Task prompt:
Copy all lines below containing "Hunks".

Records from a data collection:
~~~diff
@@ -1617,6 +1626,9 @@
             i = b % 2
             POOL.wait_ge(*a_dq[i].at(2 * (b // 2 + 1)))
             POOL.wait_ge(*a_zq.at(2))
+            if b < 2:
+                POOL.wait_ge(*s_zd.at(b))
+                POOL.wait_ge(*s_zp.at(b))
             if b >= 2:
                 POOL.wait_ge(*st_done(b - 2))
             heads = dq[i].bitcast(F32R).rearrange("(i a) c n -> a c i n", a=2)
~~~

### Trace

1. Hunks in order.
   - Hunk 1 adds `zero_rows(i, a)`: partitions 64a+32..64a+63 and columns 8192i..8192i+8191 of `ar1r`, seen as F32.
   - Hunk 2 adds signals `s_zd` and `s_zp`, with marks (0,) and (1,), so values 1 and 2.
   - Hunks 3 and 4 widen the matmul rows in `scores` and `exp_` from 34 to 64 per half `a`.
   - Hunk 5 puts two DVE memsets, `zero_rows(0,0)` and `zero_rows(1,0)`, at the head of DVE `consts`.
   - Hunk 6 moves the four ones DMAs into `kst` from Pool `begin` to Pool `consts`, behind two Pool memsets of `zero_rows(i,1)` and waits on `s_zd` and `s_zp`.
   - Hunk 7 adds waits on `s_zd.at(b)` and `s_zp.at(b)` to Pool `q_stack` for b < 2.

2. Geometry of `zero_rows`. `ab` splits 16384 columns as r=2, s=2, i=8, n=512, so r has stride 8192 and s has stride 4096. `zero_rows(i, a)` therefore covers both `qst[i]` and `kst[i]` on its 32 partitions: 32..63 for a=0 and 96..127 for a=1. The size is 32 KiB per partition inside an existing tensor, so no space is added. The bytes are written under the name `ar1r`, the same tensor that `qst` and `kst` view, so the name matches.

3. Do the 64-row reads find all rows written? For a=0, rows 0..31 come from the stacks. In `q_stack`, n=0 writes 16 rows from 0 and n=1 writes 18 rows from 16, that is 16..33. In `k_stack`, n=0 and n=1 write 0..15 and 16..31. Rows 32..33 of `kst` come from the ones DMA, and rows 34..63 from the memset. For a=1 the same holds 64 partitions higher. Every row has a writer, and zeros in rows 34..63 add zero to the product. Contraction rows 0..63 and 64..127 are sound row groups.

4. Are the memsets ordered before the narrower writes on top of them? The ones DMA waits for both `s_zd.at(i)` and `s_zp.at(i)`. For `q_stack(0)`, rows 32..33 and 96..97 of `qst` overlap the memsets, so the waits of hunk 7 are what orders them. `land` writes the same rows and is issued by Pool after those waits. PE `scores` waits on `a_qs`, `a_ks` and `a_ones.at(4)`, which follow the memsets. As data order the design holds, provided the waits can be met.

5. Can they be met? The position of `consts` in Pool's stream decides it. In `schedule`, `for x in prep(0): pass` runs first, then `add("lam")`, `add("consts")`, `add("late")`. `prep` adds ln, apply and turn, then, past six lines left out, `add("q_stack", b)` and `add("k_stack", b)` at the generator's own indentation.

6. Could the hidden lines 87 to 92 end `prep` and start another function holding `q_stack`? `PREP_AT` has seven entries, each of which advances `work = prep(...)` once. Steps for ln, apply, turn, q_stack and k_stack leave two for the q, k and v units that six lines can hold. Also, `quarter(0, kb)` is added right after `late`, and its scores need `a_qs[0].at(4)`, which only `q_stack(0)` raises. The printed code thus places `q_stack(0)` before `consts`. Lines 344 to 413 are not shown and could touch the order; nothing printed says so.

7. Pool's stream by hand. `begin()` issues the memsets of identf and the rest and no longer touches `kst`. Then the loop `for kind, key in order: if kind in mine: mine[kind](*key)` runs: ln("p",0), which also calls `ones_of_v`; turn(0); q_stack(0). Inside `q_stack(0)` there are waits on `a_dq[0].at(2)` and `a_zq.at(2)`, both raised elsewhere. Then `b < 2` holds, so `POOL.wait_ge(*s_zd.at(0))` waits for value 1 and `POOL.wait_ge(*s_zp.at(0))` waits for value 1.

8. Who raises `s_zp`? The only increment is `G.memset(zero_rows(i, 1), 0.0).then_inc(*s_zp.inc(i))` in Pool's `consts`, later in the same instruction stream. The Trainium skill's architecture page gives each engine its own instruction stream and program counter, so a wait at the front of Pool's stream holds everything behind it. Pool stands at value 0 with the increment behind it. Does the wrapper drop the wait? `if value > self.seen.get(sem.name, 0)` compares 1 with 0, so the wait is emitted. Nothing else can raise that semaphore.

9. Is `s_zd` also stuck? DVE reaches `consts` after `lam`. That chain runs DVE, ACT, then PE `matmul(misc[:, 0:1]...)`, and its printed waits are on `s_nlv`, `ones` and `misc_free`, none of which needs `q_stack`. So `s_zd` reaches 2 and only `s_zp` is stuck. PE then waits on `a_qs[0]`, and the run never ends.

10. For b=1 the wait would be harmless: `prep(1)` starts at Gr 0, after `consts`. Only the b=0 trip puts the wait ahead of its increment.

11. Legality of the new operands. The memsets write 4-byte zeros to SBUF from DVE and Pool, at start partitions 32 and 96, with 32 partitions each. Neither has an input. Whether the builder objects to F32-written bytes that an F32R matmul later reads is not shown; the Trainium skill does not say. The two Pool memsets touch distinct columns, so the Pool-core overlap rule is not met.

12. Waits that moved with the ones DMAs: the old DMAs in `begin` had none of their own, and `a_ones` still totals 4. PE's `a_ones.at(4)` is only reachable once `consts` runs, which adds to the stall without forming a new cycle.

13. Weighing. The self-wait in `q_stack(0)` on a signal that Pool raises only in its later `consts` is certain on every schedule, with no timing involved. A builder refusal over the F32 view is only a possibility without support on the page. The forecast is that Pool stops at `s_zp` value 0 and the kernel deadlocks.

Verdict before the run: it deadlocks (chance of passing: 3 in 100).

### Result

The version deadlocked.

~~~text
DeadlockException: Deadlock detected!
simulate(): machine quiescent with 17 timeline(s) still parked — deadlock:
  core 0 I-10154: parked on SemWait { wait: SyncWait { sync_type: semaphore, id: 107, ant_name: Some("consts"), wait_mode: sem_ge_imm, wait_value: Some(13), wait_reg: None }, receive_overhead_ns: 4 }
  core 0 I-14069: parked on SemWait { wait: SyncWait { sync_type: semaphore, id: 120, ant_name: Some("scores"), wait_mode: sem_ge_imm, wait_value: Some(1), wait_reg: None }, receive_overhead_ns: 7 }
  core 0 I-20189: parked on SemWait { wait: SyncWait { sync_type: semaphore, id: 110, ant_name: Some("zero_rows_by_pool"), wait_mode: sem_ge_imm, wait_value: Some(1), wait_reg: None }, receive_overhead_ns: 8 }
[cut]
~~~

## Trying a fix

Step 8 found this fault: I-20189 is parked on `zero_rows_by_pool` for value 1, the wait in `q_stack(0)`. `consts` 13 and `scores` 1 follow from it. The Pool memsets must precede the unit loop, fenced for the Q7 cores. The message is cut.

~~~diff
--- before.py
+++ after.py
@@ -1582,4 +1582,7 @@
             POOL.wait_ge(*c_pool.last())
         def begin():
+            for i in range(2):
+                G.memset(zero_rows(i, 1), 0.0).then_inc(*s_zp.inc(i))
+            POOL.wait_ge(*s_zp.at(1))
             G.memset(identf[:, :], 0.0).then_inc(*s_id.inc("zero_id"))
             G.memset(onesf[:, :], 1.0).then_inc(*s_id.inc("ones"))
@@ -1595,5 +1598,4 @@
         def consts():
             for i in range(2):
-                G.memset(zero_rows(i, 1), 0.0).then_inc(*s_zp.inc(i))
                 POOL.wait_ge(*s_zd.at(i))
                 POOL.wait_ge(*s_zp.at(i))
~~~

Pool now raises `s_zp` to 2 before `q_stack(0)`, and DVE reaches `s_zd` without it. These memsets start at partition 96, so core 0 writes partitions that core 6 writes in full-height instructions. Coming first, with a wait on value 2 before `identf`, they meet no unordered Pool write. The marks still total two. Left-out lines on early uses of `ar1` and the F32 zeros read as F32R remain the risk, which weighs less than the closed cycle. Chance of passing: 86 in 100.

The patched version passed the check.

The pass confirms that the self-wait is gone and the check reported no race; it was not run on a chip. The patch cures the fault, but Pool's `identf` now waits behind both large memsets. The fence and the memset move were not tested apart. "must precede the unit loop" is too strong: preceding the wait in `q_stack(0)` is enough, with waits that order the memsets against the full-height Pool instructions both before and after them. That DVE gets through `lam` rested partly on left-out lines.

Solution to this task:
1. Hunks in order.
   - Hunks 3 and 4 widen the matmul rows in `scores` and `exp_` from 34 to 64 per half `a`.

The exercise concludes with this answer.